With most soldiers these days equipped with helmet-mounted GoPro cameras, the Russo-Ukraine War has given average citizens the most realistic and unnerving look at war ever. 2000 Meters to Andriivka is mostly made up of a handful of soldiers from the 3rd Assault Brigade, fighting in a 2000 meter wide forest to reach the village of Andriivka. These scenes are interspersed with images of civilians, and of Chernov joining the brigade and watching the battle from afar. But the bulk of the documentary is combat footage, and it is harrowing.
I suppose a certain group of people would call this propaganda, but it’s not. It subtly states that Russia is in the wrong for invading, but that’s about as far as they go. It doesn’t glorify war, either, turning Ukrainian soldiers into defenders of the motherland or heroes. Instead, you see what life is like on the battlefield. In a word: hell. Explosions are constantly going off, the soldiers barely react when they hear the whistle of an artillery or mortar shell about to land. Gunfire bursts all over the place. Men toss grenades and demand that their enemy surrender.
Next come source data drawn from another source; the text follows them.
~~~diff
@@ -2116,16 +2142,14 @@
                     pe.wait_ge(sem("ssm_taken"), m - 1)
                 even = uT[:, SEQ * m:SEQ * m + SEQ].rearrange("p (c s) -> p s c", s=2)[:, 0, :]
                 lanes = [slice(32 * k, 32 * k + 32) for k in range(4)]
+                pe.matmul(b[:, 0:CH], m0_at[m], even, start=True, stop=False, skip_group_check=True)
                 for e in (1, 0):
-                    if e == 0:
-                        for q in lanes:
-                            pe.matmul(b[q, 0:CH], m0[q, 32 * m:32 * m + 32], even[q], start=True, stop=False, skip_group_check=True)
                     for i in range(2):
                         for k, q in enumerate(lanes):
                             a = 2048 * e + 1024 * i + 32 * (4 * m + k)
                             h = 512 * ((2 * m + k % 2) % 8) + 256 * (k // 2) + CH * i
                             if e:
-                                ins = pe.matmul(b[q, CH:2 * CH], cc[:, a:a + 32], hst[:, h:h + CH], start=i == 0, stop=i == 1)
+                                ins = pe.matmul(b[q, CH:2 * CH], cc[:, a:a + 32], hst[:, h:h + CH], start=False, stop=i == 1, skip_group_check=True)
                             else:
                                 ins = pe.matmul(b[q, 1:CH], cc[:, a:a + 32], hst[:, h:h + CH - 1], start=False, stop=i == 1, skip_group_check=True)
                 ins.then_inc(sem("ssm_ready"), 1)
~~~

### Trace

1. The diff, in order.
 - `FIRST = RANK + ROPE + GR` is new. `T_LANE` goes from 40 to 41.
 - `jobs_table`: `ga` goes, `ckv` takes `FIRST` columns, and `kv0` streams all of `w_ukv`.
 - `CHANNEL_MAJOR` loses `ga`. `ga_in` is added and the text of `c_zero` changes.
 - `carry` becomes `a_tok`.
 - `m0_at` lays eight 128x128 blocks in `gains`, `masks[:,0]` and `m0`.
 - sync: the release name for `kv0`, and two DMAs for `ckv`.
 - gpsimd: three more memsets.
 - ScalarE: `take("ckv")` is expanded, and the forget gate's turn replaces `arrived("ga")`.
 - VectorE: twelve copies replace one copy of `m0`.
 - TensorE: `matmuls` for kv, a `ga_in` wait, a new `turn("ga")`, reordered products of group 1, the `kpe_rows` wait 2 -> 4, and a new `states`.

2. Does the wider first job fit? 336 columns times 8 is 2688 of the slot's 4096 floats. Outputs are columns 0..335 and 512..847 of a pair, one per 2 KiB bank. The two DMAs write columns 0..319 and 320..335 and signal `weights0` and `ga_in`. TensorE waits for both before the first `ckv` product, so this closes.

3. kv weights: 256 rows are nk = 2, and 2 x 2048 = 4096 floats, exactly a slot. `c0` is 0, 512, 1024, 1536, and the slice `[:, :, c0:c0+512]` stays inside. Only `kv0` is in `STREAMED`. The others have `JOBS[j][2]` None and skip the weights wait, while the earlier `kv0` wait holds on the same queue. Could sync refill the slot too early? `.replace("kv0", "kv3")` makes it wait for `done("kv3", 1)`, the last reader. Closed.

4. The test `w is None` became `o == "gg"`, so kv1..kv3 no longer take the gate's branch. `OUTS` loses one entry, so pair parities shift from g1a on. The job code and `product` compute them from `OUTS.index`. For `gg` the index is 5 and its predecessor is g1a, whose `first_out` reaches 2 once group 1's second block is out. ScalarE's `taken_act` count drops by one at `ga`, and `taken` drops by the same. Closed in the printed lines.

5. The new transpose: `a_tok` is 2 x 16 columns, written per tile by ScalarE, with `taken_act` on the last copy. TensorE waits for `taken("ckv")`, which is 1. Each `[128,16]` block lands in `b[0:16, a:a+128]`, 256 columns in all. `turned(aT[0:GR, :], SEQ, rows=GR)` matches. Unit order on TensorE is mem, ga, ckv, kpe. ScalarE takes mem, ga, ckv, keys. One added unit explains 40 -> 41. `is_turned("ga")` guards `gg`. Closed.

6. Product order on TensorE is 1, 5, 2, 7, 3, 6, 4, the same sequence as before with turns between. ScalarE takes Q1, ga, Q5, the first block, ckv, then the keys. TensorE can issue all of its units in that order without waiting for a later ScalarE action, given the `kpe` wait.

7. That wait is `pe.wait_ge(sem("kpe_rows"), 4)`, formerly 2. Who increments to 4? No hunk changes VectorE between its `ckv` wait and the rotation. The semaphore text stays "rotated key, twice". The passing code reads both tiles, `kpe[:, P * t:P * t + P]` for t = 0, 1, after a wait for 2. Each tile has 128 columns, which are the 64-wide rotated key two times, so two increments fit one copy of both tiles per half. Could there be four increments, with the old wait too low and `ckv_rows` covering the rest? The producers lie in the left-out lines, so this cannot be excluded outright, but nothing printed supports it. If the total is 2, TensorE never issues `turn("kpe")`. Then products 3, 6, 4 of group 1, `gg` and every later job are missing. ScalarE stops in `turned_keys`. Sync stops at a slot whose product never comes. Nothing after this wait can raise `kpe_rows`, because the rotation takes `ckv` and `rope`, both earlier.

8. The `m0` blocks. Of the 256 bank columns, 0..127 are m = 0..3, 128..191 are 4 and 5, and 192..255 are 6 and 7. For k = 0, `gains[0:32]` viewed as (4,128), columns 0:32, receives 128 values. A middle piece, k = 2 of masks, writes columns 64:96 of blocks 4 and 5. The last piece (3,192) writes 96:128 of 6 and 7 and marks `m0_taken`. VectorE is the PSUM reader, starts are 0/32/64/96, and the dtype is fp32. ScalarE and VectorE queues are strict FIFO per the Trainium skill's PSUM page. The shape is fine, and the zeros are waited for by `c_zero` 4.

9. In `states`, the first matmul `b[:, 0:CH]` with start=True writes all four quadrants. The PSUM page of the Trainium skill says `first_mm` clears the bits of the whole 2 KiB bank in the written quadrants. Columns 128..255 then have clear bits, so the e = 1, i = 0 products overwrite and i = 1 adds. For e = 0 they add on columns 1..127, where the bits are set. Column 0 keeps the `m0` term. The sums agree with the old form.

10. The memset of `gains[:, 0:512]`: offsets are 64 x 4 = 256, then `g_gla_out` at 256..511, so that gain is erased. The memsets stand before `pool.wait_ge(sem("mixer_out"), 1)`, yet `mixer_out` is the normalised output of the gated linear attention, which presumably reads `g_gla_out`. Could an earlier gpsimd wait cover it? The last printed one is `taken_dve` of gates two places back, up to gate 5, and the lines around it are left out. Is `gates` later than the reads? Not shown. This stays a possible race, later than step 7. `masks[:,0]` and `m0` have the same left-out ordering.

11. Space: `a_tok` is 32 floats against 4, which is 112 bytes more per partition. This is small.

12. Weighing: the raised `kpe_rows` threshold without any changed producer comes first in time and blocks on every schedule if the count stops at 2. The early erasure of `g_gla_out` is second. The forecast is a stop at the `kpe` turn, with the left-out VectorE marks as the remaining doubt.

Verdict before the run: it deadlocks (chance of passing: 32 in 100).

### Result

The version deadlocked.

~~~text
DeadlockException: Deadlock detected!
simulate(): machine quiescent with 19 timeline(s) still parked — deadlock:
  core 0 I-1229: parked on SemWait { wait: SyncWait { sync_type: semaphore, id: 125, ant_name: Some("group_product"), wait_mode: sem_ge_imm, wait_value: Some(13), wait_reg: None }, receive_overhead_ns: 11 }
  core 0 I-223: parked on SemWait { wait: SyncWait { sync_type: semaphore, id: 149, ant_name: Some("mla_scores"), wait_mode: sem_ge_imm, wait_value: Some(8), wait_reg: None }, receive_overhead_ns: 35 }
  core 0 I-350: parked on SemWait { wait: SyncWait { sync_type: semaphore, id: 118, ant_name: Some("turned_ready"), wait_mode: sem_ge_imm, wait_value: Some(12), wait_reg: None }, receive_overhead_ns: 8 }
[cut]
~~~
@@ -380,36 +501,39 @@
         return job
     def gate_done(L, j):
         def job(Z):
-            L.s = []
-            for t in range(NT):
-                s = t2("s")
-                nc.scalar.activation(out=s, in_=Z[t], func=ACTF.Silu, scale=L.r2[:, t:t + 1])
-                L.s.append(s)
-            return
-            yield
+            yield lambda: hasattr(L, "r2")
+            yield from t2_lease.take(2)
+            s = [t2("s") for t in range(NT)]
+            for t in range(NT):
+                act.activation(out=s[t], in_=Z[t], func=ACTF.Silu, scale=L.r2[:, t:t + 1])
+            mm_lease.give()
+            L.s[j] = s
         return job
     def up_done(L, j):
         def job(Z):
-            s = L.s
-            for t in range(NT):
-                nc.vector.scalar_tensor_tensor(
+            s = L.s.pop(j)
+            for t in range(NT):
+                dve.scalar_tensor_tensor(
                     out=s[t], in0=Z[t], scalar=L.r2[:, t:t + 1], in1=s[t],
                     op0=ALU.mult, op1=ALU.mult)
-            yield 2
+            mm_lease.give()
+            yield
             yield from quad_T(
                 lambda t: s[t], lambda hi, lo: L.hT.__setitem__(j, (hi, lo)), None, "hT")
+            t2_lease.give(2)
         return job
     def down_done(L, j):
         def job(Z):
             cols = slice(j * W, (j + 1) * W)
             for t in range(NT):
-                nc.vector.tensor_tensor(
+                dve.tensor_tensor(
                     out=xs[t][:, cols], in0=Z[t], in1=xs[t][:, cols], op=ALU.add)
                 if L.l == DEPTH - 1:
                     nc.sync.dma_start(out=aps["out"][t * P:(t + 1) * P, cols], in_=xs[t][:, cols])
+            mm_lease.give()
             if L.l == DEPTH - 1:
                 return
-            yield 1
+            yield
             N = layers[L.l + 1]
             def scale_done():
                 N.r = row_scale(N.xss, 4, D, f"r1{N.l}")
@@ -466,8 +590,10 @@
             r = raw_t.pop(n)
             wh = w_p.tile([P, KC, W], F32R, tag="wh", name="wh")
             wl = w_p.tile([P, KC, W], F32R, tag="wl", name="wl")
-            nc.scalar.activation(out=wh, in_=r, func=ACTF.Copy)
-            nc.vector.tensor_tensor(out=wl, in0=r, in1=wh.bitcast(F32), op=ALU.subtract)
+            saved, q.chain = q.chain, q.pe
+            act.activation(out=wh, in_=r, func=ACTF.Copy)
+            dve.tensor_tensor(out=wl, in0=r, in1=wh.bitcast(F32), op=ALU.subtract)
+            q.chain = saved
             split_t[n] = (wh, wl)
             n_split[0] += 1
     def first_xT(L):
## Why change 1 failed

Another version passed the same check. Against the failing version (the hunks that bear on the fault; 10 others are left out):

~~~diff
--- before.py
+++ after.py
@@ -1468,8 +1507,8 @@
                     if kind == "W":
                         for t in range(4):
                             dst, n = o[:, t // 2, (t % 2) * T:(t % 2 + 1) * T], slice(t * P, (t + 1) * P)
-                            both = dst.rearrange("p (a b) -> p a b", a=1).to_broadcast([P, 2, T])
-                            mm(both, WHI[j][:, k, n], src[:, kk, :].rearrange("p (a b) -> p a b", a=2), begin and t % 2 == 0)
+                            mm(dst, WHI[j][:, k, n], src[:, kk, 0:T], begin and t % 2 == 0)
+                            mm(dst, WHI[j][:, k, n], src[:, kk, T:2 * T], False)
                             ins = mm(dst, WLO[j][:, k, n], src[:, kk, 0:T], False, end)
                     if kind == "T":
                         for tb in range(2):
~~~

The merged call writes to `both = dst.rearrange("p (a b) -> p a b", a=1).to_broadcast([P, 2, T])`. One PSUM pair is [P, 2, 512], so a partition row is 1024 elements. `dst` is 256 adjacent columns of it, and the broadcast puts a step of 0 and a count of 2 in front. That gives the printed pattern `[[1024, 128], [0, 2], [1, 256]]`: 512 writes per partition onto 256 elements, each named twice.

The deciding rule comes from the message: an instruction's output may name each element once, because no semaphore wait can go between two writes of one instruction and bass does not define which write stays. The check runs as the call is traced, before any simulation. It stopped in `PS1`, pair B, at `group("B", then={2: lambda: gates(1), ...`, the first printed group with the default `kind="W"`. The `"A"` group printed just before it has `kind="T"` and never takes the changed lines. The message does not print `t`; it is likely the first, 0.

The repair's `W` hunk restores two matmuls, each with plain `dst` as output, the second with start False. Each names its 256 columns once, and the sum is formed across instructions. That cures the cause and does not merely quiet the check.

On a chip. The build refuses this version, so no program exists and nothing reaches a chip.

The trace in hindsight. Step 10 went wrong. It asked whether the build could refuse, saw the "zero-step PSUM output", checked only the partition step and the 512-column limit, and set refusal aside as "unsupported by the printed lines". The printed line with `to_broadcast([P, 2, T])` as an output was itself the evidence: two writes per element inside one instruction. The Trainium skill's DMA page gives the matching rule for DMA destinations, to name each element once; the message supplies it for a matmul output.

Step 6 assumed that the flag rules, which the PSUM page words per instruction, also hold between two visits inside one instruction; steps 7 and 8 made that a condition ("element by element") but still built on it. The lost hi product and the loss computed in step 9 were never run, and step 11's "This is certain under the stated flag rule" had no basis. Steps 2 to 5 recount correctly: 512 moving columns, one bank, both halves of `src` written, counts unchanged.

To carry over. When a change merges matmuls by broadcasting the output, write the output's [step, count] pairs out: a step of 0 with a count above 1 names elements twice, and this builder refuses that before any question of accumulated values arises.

This is not a documentary for the faint of heart. You will see people die and dying. There are dead bodies on the ground, yes, but you will actually see people being shot to death. A Ukrainian commander is full of life one moment – barking orders, coordinating with his soldiers the next attack, asking who got hurt and if they’re okay – then he stands up, takes a few steps, and is gunned down, his body falling to the ground instantly, lifeless. We cut to the helmet camera of the man next to him, trying to figure out if he’s still alive or dead, advancing under a hail of gunfire to check on him, only to realize he’s dead, and having to call it in over the radio. He’s suddenly in charge of the attack.
But you’ll also see soldiers who clearly don’t want to be there. One man, a 46 year old grandfather who volunteered, at first asks not to be on camera because he doesn’t think he’s worthy. He says he’s no hero. We spend ten minutes talking to him in a dugout, more explosions ripping apart the trees in the background as they share a cigarette. He finally agrees to be on camera, and says he promised his wife he’d come home eventually. We’re then told he was killed five months later.
It’s scenes like these that make this the best documentary I’ve ever seen. A truly heartbreaking look at a stupid war, one that the world is determined to forgot. Yet with more and more wars starting all over the world in the last couple of years, these are scenes we are all going to become more and more accustomed to.